North India ("mero ♡ to ♡ gridhar ♡ gopal ♡ doosaro ♡ na ♡ koi"). Her poems follow the Bhakti tradition and she was devoted to love of Bhagwan (God incarnate) Sri Krishna. Here is what wikipedia says about her :
" Folklore says that her
love for Krishna was
epitomized by her final
disappearance in the temple of Krishna in Dwarka. She is believed to have entered the sanctum of the temple in a state of singing ecstasy after which the sanctum doors are believed to have closed on their own and when later opened, the sari of Mirabai was seen enwrapped around the idol of Lord Krishna symbolizing the culmination of her union with her Lord."
There is also the folklore that she was made to drink poison for her love for God (in his incarnation as lord krishna) but poison turned into nector when she drank it.
Chittorgarh is remembered for its legendary queen Karnavati, the grandmother of the great Maharana Pratap. There is a legend of Karnavati sending a Rakhi (the sacred thread that a girl ties on the wrist of her
brother during the hindu festival of Raksha bandhan) to moghul emperor Humayun when chittorgarh was under seige by Bahadur shah,
asking for help. Humayun abandoned an ongoing military campaign to ride to her rescue, thus her name became irrevocably linked to the festival of
Raksha Bandhan . .
. . . Humayun failed to reach there in time.

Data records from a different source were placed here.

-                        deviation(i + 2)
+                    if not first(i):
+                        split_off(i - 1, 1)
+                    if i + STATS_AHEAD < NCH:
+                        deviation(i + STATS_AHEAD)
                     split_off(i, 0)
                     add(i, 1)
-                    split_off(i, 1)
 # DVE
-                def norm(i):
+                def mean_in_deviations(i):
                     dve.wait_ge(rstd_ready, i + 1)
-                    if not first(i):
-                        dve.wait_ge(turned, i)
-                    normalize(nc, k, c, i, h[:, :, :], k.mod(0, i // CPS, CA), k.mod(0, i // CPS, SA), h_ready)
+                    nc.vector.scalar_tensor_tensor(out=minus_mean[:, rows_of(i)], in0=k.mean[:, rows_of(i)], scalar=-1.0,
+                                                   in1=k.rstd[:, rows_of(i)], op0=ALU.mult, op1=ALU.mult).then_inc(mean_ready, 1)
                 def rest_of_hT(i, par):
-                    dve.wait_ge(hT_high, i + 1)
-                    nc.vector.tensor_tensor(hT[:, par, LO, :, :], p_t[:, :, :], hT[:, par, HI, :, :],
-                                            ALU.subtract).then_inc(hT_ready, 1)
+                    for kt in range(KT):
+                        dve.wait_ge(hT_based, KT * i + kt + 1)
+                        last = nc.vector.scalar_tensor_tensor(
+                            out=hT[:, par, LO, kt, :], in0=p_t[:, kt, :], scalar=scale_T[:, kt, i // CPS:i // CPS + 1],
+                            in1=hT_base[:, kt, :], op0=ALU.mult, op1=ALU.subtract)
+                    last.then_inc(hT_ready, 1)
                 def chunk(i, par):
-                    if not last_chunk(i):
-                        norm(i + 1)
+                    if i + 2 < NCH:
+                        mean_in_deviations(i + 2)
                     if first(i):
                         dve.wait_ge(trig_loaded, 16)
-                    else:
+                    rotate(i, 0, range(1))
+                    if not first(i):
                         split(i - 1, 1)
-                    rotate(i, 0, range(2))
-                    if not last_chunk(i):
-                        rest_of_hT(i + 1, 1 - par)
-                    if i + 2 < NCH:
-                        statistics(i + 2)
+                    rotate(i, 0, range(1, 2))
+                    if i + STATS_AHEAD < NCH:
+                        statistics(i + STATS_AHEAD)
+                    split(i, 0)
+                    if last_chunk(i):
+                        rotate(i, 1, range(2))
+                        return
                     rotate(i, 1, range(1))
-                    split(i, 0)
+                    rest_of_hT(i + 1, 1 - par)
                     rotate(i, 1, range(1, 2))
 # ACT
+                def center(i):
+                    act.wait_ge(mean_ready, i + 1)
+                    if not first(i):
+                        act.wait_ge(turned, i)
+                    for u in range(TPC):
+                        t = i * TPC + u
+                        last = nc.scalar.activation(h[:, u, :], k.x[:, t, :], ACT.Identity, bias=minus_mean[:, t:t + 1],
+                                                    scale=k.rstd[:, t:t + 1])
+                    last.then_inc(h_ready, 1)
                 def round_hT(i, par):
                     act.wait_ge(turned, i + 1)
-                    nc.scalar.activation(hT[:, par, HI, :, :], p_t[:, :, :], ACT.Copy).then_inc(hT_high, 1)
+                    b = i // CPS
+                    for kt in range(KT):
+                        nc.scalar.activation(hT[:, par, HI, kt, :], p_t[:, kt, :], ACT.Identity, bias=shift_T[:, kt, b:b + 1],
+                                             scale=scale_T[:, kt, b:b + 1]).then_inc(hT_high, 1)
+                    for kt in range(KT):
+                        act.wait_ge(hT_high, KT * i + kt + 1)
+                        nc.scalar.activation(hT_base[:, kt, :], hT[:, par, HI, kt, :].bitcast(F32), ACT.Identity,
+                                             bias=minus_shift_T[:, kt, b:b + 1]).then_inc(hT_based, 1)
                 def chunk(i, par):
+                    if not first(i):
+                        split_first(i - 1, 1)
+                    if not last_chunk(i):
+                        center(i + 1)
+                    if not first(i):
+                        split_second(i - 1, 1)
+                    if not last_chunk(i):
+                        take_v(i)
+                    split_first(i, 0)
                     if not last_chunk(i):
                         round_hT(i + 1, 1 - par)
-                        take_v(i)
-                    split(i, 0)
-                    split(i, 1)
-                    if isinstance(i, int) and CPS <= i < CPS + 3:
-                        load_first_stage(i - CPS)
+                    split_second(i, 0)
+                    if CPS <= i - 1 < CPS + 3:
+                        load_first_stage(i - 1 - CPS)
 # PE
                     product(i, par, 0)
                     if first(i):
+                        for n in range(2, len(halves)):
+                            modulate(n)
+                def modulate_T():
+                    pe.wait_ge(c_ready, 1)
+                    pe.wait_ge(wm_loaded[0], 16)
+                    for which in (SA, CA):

Before his arrival Bahadur Shah had entered Chittorgarh and ransacked it for the second time. Realising that defeat was imminent, Karnavati and
the other noble ladies of the court immolated themselves in a mass
suicide by fire, while all the men donned saffron clothes and went out
to fight to the death. Humayun did defeat Bahadur Shah and then reinstated Karnavati's son Vikramaditya Singh as
the ruler of Mewar ."
I will be remiss in these reminiscences if do not mention the great son of
Rajputana, Maharana Pratap (1540-1597) who dedicated his entire life fighting the greatest of the moghul emperor, Akbar. While he could not
recapture Chittorgarh , he recaptured vast areas of Rajputana. His last epic
battle against Akbar at Haldighati (june 1576) has been immortalised by the hindi poet Shyam Narain Pandey in his epic poem HALDIGHATI.
The journey back into TIME being over now , our bus left the fort on its
long journey back to Delhi. As the bus travelled downwards I had the strange feeling of stepping out of the pages of
history into the material world of the day. Somewhere inside me was the feeling that a long time back, in another life, I belonged to this place,
Chittorgarh, which will always be remembered for the valour of the
Rajputs men and women.
Legends never die. As Tennyson puts it, "men may come and men may
go but I shall go on for ever".
Chittorgarh will always be there . . .
far into the future , in timelessness !!